Nilai tukar rupiah kembali tertekan terhadap dolar Amerika Serikat pada perdagangan Rabu, 20 Mei 2026. Kurs rupiah bahkan menyentuh level Rp17.654 per dolar AS.

Pelemahan mata uang domestik membuat minat masyarakat terhadap valuta asing atau valas kembali meningkat. Dolar AS menjadi salah satu mata uang yang paling banyak dicari karena dinilai lebih aman saat kurs rupiah bergerak fluktuatif.

Kondisi tersebut ikut mendorong masyarakat mencari instrumen penyimpan nilai yang dianggap lebih stabil di tengah ketidakpastian pasar.

Apa Itu Valas?

Valuta asing atau valas merupakan aktivitas pertukaran mata uang antarnegara. Dalam istilah internasional, valas dikenal sebagai foreign exchange atau forex.

Aktivitas ini berlangsung di pasar valuta asing, yakni pasar keuangan global tempat mata uang berbagai negara diperjualbelikan selama 24 jam.

Melalui pasar tersebut, individu, perusahaan hingga lembaga keuangan dapat melakukan transaksi mata uang untuk kebutuhan perdagangan, pembayaran internasional, maupun investasi.
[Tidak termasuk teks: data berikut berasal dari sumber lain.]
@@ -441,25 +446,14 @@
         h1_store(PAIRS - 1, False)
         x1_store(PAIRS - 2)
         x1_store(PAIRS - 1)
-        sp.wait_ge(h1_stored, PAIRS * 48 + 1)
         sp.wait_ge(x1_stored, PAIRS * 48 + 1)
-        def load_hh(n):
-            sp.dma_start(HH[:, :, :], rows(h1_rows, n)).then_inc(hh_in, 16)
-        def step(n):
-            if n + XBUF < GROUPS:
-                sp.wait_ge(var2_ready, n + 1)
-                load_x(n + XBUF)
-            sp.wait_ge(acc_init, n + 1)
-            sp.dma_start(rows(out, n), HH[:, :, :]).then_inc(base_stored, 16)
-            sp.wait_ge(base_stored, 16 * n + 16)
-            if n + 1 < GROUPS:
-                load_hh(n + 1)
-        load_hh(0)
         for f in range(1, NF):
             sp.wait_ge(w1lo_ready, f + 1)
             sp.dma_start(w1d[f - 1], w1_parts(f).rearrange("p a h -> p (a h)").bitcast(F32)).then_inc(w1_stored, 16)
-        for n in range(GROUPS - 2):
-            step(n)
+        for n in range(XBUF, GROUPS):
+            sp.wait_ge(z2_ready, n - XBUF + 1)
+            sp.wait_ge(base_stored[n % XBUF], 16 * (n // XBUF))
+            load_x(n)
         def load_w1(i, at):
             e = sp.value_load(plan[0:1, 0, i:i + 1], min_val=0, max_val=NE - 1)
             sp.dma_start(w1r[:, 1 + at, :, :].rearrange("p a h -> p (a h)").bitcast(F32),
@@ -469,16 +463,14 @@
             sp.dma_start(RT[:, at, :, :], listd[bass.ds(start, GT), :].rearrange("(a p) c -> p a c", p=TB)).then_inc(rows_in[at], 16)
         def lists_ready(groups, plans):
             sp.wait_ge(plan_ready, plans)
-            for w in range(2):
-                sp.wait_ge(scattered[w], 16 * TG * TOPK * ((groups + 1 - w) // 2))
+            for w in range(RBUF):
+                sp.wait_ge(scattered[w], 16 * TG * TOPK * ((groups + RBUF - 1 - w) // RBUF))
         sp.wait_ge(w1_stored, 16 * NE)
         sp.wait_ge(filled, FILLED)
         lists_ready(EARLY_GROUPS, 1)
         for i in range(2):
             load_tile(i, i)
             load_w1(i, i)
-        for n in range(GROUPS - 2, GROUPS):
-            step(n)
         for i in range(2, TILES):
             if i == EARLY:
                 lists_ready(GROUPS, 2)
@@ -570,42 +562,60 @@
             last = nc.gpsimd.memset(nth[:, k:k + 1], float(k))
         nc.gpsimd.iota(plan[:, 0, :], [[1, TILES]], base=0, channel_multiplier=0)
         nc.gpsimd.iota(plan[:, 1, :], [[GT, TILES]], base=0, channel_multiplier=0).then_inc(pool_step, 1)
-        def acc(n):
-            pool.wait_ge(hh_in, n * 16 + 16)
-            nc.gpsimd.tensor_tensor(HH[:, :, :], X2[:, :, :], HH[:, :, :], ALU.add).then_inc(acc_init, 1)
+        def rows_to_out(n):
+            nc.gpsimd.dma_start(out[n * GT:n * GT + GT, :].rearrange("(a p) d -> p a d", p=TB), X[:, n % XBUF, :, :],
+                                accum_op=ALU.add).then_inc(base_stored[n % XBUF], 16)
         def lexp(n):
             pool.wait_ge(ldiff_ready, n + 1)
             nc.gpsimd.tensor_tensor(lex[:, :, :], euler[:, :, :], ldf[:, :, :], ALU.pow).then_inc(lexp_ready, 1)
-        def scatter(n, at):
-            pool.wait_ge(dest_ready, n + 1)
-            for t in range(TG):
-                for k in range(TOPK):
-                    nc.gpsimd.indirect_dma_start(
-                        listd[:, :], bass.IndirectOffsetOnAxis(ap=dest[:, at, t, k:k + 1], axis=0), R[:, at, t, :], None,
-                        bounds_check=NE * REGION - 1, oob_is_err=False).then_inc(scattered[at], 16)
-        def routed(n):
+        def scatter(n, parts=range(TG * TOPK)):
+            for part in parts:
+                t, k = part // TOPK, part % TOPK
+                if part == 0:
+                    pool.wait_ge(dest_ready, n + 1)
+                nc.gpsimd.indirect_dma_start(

Dalam praktiknya, transaksi valas terdiri dari beberapa jenis. Mulai dari transaksi spot atau jual beli tunai, kontrak forward dan futures untuk transaksi berjangka, swap, hingga opsi mata uang.
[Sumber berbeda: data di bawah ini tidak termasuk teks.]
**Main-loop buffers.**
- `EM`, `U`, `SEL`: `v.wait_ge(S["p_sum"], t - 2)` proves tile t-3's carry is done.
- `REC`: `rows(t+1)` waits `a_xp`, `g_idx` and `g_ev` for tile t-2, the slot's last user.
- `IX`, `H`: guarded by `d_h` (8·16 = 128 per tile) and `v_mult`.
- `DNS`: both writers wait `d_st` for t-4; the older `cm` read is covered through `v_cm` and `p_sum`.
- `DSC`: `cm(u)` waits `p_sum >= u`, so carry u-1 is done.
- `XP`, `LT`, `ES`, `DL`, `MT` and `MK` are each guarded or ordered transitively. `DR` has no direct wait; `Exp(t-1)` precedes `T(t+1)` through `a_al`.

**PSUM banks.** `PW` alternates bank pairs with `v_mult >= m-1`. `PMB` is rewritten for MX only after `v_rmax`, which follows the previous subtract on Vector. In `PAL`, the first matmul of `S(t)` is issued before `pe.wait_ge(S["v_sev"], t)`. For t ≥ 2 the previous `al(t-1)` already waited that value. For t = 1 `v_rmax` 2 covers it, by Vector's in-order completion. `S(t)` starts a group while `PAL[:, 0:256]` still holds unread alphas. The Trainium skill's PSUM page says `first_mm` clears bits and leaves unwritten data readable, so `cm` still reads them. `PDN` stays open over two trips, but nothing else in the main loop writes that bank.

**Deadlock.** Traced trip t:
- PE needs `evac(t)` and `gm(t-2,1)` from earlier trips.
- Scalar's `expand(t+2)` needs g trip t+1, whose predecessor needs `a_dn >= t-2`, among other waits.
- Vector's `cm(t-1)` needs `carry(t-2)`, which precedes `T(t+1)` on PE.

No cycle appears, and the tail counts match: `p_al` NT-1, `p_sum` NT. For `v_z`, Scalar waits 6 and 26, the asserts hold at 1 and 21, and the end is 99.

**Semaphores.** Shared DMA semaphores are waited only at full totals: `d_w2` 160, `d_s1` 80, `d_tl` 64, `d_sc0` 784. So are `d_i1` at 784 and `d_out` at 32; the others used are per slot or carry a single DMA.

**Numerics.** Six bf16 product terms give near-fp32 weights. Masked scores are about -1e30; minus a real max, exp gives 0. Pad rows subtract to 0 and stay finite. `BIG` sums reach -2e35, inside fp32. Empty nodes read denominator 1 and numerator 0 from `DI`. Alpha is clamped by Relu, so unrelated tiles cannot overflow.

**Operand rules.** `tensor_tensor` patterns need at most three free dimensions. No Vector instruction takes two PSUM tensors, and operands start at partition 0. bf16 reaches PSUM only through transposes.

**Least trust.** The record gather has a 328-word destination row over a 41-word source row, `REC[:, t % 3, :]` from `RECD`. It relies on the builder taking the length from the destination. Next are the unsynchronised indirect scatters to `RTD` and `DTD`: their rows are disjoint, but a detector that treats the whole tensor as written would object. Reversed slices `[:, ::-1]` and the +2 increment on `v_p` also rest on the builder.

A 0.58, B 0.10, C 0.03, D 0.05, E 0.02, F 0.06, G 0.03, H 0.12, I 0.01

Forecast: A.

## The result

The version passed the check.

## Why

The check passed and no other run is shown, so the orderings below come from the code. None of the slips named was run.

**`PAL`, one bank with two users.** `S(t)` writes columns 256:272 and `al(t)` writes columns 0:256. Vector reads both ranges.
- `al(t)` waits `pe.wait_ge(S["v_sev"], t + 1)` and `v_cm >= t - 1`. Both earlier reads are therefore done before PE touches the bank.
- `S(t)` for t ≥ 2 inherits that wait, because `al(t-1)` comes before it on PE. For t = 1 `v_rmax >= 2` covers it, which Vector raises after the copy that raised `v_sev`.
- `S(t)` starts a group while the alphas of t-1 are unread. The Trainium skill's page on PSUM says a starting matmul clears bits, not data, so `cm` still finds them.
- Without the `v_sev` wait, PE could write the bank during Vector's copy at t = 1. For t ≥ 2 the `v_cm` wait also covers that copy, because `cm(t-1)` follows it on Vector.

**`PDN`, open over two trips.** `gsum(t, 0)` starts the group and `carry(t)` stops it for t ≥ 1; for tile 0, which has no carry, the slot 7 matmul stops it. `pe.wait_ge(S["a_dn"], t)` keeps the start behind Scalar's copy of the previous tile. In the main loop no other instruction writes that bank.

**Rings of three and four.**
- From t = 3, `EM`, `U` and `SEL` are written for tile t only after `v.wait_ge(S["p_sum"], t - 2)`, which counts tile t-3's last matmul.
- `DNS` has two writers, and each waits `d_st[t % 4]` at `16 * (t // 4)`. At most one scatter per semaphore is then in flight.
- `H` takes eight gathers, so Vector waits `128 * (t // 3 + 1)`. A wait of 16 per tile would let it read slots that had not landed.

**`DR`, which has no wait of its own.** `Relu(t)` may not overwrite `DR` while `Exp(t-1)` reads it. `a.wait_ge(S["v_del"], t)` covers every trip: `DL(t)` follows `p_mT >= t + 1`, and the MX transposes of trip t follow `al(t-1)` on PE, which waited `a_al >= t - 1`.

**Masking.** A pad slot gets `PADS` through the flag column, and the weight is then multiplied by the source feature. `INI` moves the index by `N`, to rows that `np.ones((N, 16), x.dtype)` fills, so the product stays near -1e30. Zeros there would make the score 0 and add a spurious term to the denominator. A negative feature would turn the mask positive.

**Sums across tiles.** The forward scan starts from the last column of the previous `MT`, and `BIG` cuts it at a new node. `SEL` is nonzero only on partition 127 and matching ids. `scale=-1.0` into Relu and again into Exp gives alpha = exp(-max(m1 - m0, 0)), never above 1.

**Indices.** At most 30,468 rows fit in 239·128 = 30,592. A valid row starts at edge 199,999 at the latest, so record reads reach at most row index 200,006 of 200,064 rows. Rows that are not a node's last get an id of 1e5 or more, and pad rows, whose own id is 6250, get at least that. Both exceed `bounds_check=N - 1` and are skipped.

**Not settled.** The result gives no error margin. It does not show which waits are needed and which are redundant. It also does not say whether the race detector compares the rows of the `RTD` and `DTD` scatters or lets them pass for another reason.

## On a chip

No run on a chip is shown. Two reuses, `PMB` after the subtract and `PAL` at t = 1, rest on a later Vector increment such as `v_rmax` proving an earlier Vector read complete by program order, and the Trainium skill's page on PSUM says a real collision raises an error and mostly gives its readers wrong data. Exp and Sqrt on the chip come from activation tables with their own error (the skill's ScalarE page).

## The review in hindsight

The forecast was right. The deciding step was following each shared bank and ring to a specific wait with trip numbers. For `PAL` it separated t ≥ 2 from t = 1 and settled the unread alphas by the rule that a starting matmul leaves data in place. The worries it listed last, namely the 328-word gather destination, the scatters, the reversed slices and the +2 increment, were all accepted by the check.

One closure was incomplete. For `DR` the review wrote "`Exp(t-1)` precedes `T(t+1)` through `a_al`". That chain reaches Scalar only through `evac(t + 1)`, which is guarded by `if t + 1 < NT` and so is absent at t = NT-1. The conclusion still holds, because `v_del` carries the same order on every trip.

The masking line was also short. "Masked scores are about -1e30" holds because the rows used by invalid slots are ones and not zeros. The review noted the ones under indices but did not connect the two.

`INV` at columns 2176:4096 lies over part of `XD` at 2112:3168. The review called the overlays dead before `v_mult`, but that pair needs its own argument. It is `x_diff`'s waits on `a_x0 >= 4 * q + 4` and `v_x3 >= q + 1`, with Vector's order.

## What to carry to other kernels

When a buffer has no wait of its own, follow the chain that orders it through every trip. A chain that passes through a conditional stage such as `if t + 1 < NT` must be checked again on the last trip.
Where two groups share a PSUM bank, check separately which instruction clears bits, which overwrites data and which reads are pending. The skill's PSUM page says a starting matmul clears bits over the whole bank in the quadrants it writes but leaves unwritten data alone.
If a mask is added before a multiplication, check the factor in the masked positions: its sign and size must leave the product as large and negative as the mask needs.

>>> Google Luncurkan Antigravity 2.0 Berbasis Agen untuk Saingi Kompetitor

Fungsi Valas dalam Perekonomian

1. Mendukung Aktivitas Ekspor dan Impor

Valas menjadi alat penting dalam perdagangan internasional karena memungkinkan transaksi antarnegara tetap berjalan meski menggunakan mata uang berbeda.

Keberadaan valuta asing memudahkan pelaku usaha melakukan pembayaran barang dan jasa lintas negara.

2. Mempermudah Pembayaran Internasional

Dalam transaksi global, pihak yang bertransaksi umumnya menggunakan mata uang tertentu yang disepakati bersama. Karena itu, valas dibutuhkan agar pembayaran antarnegara dapat berlangsung tanpa hambatan.

3. Digunakan Sebagai Instrumen Investasi

Selain dipakai dalam perdagangan internasional, valas juga dimanfaatkan sebagai instrumen investasi. Investor biasanya membeli mata uang asing ketika nilainya dianggap masih rendah lalu menjualnya saat harga naik.

Saat ini investasi valas dapat dilakukan lewat berbagai instrumen, seperti rekening mata uang asing, perdagangan forex hingga kontrak berjangka.

4. Mengurangi Risiko Perubahan Kurs

Valas juga dimanfaatkan sebagai sarana lindung nilai atau hedging. Cara ini umum dipakai pelaku usaha maupun investor untuk menekan risiko kerugian akibat perubahan nilai tukar.

Dengan menyimpan aset dalam mata uang asing, dampak pelemahan mata uang domestik dapat dikurangi.